Given data >>
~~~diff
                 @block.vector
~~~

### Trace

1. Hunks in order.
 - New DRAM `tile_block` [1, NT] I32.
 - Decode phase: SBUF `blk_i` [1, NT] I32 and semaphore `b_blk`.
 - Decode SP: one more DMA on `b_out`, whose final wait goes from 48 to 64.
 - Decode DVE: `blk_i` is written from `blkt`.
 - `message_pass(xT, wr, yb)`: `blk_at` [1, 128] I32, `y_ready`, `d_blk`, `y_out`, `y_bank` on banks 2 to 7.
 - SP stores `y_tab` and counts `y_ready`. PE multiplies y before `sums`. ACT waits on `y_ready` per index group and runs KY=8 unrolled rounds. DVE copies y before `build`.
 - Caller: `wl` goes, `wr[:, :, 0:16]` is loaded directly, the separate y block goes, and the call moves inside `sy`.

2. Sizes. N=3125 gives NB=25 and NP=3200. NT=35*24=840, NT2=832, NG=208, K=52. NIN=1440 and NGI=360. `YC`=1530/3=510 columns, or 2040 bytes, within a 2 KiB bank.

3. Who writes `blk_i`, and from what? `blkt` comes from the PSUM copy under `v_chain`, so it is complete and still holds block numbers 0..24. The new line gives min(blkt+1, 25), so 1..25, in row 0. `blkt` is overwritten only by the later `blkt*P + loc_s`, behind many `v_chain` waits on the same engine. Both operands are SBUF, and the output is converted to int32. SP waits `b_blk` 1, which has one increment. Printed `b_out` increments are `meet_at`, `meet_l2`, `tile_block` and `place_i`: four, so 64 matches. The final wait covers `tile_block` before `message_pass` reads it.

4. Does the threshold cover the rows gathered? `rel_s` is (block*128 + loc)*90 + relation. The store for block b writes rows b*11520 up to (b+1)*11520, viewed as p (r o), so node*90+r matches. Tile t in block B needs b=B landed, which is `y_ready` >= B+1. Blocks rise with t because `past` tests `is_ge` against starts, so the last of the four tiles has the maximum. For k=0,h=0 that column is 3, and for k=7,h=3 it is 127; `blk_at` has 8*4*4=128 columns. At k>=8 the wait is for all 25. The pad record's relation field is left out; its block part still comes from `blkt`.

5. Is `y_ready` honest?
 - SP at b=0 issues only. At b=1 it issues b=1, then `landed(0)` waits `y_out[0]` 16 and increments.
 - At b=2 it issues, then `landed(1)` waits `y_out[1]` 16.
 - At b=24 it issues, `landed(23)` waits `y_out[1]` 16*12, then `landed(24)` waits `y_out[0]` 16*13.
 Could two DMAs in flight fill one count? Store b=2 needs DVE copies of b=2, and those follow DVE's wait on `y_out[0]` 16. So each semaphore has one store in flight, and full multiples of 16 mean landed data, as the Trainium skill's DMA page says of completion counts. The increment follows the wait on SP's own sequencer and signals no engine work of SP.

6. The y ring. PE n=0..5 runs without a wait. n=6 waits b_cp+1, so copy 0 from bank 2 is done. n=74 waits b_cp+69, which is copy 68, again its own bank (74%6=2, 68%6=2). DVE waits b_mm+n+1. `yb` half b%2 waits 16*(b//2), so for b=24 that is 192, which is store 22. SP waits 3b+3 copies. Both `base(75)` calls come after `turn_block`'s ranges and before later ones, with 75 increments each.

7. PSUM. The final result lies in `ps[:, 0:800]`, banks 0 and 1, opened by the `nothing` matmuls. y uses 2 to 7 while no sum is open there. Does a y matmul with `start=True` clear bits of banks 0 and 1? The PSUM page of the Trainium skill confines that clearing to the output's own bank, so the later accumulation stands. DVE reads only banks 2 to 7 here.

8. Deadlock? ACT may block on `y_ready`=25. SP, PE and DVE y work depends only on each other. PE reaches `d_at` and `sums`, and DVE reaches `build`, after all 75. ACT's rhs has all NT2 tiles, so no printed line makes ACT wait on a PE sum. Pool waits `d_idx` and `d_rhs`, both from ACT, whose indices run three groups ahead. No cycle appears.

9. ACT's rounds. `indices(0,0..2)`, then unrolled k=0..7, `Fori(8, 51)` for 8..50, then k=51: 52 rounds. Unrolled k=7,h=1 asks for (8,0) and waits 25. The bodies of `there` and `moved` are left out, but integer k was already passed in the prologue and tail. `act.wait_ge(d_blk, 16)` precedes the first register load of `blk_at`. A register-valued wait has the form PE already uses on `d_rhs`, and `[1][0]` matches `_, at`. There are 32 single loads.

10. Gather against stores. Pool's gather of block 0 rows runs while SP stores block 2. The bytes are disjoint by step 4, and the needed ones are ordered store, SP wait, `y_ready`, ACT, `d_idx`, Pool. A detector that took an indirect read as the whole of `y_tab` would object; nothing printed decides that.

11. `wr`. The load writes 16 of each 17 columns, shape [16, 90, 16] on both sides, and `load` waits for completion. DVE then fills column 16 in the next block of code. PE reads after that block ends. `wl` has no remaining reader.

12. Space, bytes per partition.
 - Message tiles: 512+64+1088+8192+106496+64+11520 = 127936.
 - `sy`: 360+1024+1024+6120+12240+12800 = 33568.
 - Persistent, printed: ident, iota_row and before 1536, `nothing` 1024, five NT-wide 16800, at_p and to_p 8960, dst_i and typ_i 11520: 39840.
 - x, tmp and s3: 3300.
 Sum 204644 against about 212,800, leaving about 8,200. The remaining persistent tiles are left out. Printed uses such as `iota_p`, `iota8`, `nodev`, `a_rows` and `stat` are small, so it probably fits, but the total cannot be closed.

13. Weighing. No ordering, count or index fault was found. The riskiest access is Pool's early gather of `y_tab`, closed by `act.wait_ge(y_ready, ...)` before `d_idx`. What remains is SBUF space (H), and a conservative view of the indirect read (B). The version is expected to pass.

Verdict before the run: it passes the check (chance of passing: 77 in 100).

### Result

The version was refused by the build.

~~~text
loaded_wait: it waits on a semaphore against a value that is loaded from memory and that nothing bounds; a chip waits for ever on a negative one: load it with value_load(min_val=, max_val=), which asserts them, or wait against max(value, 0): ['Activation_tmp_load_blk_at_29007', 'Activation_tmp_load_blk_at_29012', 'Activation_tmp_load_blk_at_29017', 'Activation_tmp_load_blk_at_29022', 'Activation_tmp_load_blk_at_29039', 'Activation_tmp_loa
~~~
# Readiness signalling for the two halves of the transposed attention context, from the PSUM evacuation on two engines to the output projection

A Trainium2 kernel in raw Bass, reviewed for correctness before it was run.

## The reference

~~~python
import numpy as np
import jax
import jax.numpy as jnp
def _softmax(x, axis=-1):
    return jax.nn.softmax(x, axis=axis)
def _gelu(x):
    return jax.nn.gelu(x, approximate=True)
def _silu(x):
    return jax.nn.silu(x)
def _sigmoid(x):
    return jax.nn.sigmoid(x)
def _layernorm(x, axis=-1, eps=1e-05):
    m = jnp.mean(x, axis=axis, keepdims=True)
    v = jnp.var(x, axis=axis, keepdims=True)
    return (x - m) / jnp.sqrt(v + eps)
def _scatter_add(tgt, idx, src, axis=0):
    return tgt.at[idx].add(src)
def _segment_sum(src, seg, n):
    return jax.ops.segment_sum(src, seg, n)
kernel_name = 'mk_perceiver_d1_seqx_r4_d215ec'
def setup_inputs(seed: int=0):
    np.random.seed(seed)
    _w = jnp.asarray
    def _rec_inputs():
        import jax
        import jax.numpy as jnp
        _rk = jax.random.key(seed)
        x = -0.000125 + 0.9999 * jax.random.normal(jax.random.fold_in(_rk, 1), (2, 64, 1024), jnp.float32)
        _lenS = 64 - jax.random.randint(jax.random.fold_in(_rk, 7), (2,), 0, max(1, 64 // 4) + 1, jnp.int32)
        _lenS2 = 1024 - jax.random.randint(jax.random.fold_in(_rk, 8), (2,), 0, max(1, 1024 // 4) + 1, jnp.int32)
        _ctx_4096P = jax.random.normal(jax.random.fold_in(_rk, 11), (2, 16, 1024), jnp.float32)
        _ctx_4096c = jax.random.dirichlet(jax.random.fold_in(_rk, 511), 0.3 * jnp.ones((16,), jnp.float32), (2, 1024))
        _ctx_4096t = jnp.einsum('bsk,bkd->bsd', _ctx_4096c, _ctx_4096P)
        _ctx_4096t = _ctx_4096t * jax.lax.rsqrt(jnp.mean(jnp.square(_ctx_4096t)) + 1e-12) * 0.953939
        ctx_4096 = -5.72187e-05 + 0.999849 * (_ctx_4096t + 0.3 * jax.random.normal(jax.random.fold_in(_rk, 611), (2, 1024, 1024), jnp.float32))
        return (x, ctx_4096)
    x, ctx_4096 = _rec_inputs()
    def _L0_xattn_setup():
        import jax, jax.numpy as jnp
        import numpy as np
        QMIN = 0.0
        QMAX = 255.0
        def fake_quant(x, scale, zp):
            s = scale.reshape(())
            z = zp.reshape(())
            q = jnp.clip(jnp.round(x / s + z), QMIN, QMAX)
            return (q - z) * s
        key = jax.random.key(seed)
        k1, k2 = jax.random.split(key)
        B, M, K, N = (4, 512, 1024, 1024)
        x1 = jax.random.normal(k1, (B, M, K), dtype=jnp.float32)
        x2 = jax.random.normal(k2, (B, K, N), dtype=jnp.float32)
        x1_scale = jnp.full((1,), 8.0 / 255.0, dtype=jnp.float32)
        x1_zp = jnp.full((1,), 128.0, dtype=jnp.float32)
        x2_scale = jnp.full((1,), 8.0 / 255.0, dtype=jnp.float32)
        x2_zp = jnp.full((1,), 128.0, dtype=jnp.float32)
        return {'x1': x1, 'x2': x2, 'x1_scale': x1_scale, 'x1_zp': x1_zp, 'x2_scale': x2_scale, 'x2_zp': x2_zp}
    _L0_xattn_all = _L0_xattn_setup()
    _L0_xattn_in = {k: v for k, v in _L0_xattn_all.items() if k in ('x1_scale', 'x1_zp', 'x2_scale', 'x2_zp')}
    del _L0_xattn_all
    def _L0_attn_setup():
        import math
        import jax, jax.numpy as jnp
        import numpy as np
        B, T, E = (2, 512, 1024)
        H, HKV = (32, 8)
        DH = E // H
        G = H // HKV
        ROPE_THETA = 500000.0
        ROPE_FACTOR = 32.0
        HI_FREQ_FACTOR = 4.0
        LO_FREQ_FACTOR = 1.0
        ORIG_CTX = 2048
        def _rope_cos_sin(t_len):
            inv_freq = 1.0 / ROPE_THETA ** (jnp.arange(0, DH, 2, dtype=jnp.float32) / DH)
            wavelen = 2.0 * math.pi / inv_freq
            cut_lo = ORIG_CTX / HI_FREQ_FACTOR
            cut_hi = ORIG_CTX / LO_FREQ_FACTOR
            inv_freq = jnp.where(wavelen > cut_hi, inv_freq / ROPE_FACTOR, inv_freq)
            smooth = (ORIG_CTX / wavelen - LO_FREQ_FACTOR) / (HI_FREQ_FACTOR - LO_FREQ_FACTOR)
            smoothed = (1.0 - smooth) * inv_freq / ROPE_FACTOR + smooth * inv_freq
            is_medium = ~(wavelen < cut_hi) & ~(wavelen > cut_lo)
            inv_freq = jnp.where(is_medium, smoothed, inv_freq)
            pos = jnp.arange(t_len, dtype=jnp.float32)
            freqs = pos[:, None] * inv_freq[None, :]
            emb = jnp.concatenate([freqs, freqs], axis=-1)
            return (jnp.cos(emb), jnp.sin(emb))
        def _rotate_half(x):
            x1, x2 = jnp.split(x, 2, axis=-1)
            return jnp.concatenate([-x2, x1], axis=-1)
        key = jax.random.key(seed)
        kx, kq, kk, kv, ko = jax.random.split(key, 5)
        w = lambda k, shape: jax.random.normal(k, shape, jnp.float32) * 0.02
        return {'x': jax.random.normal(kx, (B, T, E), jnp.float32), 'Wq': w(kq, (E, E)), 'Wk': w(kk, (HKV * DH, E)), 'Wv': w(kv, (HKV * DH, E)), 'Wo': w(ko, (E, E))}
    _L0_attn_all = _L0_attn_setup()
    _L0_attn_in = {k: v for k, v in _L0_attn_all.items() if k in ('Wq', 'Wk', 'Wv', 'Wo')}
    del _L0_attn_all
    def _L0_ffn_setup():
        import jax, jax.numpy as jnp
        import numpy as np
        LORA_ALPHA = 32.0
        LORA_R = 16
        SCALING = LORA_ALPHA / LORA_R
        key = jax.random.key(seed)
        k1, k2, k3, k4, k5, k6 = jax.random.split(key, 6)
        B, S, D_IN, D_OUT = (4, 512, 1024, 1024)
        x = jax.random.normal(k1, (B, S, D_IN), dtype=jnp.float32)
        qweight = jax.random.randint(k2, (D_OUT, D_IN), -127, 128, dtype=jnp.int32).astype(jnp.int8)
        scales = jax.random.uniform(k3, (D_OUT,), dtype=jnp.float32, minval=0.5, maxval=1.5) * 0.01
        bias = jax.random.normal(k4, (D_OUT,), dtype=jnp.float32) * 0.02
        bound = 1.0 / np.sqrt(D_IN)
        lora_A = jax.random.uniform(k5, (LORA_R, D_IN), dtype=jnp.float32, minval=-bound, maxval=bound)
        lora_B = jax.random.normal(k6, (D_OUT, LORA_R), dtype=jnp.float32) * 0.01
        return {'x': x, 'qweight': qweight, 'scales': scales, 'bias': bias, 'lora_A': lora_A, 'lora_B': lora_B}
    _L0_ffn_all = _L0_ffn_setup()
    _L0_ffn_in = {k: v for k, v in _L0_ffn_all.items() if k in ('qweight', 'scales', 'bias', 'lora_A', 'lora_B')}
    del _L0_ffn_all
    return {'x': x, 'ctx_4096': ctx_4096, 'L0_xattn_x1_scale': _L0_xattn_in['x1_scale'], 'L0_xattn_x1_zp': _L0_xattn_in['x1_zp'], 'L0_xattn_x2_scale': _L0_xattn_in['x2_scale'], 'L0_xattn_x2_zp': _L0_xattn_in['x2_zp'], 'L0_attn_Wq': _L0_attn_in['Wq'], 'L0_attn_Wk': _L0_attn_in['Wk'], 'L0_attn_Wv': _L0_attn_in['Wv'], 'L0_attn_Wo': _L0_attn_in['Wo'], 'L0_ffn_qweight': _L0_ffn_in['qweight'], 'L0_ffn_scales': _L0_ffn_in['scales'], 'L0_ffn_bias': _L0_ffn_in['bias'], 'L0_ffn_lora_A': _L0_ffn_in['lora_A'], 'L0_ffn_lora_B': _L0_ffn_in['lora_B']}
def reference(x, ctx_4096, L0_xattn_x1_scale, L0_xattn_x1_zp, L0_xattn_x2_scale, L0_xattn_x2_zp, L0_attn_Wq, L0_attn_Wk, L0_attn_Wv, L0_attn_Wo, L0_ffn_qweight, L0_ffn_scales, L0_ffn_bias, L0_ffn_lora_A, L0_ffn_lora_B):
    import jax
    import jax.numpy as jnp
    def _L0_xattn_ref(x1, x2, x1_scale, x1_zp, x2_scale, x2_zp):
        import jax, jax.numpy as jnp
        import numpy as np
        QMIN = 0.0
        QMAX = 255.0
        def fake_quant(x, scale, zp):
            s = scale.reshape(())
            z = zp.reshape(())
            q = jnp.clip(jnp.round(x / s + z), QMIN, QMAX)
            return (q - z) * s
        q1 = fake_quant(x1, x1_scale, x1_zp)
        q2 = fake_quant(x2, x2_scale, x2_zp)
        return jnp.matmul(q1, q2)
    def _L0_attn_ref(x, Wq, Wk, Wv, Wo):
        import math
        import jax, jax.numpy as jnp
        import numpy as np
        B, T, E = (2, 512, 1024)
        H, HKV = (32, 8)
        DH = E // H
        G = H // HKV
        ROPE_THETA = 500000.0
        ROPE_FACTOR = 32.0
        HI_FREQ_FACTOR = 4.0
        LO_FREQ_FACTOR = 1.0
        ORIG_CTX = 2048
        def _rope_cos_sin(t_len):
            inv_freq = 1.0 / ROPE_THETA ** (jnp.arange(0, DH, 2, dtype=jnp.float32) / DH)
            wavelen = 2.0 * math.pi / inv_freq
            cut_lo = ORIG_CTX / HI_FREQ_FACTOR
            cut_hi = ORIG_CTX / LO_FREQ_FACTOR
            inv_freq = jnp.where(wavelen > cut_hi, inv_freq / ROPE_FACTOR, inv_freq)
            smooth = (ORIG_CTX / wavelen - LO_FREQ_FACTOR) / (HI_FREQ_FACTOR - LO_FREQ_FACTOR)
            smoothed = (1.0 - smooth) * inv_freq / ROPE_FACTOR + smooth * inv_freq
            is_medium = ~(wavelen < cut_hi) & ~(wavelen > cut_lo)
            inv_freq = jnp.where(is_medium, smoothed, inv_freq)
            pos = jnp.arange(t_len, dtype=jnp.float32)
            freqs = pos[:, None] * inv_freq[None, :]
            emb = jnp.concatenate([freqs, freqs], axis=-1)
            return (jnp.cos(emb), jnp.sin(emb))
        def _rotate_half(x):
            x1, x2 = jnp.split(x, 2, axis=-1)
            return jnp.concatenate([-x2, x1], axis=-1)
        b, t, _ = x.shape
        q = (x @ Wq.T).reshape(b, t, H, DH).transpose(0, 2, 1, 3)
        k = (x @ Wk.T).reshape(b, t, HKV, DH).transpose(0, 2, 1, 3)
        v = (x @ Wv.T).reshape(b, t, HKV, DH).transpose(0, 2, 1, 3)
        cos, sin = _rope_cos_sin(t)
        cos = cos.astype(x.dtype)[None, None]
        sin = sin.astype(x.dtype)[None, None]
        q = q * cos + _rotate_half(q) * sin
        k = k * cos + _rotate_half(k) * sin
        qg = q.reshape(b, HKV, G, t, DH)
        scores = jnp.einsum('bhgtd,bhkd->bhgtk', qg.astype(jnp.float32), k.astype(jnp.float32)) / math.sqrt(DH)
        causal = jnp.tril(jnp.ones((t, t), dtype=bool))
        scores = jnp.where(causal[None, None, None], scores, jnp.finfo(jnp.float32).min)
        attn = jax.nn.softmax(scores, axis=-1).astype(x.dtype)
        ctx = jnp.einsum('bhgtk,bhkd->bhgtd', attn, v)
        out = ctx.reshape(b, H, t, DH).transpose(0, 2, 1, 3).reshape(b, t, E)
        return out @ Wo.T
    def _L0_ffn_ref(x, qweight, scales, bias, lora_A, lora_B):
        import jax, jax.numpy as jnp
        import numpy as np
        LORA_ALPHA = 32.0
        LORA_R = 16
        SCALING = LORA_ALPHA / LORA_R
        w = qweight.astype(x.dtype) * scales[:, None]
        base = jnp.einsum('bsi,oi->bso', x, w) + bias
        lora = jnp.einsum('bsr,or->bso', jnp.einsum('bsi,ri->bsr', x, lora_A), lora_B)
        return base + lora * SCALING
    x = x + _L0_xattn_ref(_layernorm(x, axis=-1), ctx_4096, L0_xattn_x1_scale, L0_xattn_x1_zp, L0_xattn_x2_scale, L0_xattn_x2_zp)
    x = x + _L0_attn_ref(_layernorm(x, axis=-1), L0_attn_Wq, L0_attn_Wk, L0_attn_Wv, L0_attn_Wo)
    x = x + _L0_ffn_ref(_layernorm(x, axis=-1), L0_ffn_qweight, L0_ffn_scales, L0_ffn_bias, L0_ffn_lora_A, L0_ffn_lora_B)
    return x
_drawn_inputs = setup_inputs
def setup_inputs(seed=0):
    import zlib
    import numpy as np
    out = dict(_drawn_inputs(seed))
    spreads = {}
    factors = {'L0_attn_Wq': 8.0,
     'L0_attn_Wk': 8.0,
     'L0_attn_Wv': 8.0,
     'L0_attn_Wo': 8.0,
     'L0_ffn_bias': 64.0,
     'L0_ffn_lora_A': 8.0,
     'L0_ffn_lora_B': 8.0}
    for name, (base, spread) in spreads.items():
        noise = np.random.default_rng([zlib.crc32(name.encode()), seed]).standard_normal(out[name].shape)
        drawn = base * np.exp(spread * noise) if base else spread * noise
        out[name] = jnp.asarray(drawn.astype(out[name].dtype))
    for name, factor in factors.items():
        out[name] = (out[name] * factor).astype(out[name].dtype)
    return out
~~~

Your instructions >>
Starting at the first line of the records above, please copy every line exactly through the line containing "banks 2 to 7.", and stop there.

Exercise solution >>
~~~diff
                 @block.vector
~~~

### Trace

1. Hunks in order.
 - New DRAM `tile_block` [1, NT] I32.
 - Decode phase: SBUF `blk_i` [1, NT] I32 and semaphore `b_blk`.
 - Decode SP: one more DMA on `b_out`, whose final wait goes from 48 to 64.
 - Decode DVE: `blk_i` is written from `blkt`.
 - `message_pass(xT, wr, yb)`: `blk_at` [1, 128] I32, `y_ready`, `d_blk`, `y_out`, `y_bank` on banks 2 to 7.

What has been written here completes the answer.